2003 Seattle Annual Meeting (November 2–5, 2003)

Paper No. 9
Presentation Time: 3:00 PM

AN ICONOCLASTIC VIEW OF PLUTONS: WHY BIG FIERCE MAGMA CHAMBERS ARE RARE


GLAZNER, Allen F.1, BARTLEY, John M.2, COLEMAN, Drew S.1 and LEES, Jonathan M.1, (1)Department of Geological Sciences, Univ of North Carolina, CB# 3315, Chapel Hill, NC 27599, (2)Geology and Geophysics, Univ of Utah, 135 S 1460 E, Salt Lake City, UT 84112-0111, afg@unc.edu

Plutons are generally assumed to represent frozen magma chambers that were once largely molten and behaved as viscous liquids. However, several lines of evidence indicate that some plutons accumulated over time scales an order of magnitude longer than required for a large magma chamber to cool. We suggest that many plutons were never large tanks of magma but instead accumulated incrementally over millions of years by addition of small batches.

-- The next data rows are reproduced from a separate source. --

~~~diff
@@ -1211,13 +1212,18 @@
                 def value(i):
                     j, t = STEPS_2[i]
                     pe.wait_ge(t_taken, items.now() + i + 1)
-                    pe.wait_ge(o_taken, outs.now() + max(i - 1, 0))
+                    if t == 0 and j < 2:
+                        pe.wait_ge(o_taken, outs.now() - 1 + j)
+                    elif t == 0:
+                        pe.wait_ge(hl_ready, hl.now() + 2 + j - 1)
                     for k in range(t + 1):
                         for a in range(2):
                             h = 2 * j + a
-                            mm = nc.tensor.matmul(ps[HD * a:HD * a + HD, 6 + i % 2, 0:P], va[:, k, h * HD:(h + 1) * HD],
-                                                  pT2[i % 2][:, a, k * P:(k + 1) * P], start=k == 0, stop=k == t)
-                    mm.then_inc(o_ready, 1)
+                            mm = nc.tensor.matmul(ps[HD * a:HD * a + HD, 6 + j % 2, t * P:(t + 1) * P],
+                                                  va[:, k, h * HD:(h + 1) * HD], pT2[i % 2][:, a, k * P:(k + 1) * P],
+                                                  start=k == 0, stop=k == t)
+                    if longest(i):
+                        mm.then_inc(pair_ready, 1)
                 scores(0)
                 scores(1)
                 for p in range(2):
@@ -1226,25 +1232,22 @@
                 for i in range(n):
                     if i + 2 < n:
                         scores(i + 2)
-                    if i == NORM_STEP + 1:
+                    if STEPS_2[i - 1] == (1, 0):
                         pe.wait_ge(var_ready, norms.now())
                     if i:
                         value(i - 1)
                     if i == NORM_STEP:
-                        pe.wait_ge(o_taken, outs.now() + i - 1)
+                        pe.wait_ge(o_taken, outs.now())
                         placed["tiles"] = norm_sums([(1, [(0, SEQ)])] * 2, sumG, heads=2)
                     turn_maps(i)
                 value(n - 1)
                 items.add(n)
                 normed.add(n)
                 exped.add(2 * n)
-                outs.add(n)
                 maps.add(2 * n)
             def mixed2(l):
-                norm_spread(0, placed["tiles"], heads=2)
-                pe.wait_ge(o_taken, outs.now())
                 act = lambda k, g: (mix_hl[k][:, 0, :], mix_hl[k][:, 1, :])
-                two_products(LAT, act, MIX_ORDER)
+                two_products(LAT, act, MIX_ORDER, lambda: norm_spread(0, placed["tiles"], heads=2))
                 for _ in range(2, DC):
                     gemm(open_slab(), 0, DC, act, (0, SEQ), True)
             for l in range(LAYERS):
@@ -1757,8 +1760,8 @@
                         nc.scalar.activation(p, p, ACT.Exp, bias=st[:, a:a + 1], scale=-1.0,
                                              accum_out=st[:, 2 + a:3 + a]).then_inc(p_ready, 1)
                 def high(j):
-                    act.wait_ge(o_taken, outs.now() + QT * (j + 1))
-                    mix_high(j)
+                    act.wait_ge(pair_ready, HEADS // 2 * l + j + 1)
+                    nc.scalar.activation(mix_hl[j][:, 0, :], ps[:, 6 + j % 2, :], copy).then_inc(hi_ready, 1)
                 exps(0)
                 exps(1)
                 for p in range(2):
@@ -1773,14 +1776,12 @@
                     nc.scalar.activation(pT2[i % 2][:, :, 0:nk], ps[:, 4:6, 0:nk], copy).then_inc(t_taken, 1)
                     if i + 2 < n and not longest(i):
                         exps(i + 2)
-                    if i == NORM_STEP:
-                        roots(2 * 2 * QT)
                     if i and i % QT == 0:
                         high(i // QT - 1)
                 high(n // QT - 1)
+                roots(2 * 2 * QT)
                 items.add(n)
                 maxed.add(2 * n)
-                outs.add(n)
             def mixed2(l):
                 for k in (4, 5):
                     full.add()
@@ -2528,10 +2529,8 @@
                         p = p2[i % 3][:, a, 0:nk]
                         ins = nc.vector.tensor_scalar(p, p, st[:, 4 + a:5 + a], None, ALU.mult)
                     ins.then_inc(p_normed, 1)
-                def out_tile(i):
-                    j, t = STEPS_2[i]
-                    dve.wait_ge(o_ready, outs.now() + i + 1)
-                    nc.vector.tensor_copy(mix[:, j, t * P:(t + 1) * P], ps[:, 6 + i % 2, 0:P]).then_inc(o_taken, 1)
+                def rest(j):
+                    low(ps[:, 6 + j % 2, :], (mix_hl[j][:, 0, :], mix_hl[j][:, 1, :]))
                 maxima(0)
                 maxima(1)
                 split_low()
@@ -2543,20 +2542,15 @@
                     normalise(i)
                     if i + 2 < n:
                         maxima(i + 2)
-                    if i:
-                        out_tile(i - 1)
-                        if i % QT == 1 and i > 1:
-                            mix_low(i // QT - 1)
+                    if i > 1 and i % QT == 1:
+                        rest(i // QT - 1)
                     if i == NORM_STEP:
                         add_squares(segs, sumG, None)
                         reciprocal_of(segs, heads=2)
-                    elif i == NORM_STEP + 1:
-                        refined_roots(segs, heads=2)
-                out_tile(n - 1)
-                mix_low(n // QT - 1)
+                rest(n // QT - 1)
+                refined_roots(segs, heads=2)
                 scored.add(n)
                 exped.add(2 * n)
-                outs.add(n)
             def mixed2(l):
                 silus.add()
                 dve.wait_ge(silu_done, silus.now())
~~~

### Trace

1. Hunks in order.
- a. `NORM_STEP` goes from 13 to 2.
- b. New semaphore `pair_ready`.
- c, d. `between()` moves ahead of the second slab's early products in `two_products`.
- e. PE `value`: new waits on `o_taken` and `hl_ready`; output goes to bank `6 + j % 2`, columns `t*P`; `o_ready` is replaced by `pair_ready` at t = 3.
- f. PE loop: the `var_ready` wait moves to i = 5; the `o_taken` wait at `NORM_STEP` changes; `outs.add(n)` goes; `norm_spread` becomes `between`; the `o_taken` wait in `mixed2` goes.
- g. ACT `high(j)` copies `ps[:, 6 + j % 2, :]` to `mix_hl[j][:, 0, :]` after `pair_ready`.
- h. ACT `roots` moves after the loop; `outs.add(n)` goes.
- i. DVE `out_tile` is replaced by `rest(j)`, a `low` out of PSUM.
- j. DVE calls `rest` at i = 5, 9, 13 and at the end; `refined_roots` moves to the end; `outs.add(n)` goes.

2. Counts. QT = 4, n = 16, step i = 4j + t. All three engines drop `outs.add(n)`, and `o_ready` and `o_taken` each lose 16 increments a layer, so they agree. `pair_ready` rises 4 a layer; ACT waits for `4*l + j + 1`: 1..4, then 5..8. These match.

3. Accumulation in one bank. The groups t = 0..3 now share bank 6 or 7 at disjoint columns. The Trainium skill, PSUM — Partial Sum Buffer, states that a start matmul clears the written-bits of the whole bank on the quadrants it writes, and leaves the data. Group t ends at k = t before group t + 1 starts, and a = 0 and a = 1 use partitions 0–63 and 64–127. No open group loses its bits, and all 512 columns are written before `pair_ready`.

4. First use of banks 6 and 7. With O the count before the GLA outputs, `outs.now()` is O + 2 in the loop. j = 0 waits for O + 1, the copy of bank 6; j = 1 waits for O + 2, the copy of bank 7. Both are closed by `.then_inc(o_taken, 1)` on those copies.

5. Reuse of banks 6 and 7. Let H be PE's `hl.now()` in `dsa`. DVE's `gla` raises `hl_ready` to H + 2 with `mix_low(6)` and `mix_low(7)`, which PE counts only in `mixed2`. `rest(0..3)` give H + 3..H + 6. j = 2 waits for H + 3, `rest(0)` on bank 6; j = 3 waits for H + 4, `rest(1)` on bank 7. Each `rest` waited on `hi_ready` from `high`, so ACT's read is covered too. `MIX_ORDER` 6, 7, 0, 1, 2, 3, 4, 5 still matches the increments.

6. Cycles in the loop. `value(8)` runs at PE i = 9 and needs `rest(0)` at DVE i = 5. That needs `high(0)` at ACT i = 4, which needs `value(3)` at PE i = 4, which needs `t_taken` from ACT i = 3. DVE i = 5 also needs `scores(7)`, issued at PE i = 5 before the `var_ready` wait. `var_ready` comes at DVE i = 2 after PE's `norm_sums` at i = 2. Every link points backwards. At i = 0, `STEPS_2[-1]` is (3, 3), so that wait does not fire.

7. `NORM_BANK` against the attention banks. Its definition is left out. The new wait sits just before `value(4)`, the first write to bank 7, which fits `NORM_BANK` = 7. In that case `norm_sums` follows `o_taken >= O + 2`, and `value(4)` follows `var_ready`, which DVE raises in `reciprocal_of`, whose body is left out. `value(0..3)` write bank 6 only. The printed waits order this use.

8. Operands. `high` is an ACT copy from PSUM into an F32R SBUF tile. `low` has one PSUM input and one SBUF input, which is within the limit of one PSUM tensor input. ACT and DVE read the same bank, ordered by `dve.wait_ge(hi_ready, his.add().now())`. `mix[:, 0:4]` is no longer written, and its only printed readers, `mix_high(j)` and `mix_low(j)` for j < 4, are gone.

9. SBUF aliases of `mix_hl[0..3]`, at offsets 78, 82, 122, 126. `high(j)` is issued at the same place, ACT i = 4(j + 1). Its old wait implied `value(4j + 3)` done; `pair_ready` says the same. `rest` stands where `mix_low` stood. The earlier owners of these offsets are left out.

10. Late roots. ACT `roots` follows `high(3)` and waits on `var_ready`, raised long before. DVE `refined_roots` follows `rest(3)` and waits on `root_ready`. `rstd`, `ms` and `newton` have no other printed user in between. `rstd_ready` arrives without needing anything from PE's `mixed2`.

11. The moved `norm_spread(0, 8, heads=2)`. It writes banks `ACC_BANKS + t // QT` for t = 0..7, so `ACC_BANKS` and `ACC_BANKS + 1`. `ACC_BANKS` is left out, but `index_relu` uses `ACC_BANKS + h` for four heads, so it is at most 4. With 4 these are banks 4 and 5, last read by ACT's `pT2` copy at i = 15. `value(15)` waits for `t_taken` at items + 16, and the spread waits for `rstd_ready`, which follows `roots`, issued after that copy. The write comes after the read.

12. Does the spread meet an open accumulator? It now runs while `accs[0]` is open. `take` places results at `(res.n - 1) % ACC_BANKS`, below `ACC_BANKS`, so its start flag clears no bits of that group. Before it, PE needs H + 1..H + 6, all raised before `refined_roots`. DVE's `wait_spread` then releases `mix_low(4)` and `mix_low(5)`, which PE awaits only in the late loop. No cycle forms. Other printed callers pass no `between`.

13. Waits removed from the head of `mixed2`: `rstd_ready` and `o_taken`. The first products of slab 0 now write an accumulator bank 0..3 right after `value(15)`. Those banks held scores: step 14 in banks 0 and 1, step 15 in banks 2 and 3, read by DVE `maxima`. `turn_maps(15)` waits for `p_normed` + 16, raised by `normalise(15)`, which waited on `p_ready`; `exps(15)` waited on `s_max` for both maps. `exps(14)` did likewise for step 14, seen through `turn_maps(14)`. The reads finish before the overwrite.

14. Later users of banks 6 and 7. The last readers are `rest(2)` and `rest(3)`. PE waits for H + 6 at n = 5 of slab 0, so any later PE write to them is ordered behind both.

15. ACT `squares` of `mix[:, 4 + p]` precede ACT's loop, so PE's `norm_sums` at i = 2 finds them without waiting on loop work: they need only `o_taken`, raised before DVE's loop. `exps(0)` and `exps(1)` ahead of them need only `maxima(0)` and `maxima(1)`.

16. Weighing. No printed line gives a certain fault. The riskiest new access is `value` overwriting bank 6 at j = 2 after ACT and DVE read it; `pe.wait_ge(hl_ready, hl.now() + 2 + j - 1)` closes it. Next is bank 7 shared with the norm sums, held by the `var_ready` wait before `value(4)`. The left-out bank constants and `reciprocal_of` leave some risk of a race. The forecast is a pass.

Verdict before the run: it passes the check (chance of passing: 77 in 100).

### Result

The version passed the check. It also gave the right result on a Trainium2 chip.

Several lines of evidence suggest that the “big-tank” concept of magma chambers may not apply generally. First, field examination of many plutons indicates that they are composite products of numerous injections, accumulated in a vertical stack, as steep dikes, or irregularly. Second, precise U-Pb geochronology demonstrates that some plutons, such as the Half Dome pluton of Yosemite National Park, accumulated over time spans an order of magnitude longer (1-3 m.y.) than “big tank” cooling models allow (ca. 200 ka). Such plutons must have accumulated as separate pulses that solidified between injections. Third, geophysical studies have consistently failed to locate significant accumulations of largely molten magma. Even in magmatically active areas, geophysical data are typically consistent with only 5-20 vol% liquid in “magma chambers”. Although pluton-sized volumes of magma must exist at least ephemerally in the Earth’s crust to produce sporadic ignimbrite eruptions with volumes of hundreds or thousands of cubic km, such large bodies of highly molten magma are probably uncommon and short-lived.

We therefore suggest that plutons that formed by solidification of large bodies of highly molten magma (>50%) may be uncommon, and that many or most plutons represent piecemeal accumulation of magma over time scales of 1 to 10 m.y. If this hypothesis is correct, then it has several significant implications for how magmatic systems evolve. In particular, (1) pluton-scale geochemical variation cannot reflect in situ crystal fractionation or magma mixing; (2) commonly cited emplacement mechanisms such as diapirism, ballooning, and stoping cannot work as envisaged; (3) strain rates during growth of a pluton may be an order of magnitude slower than rapid-emplacement scenarios require.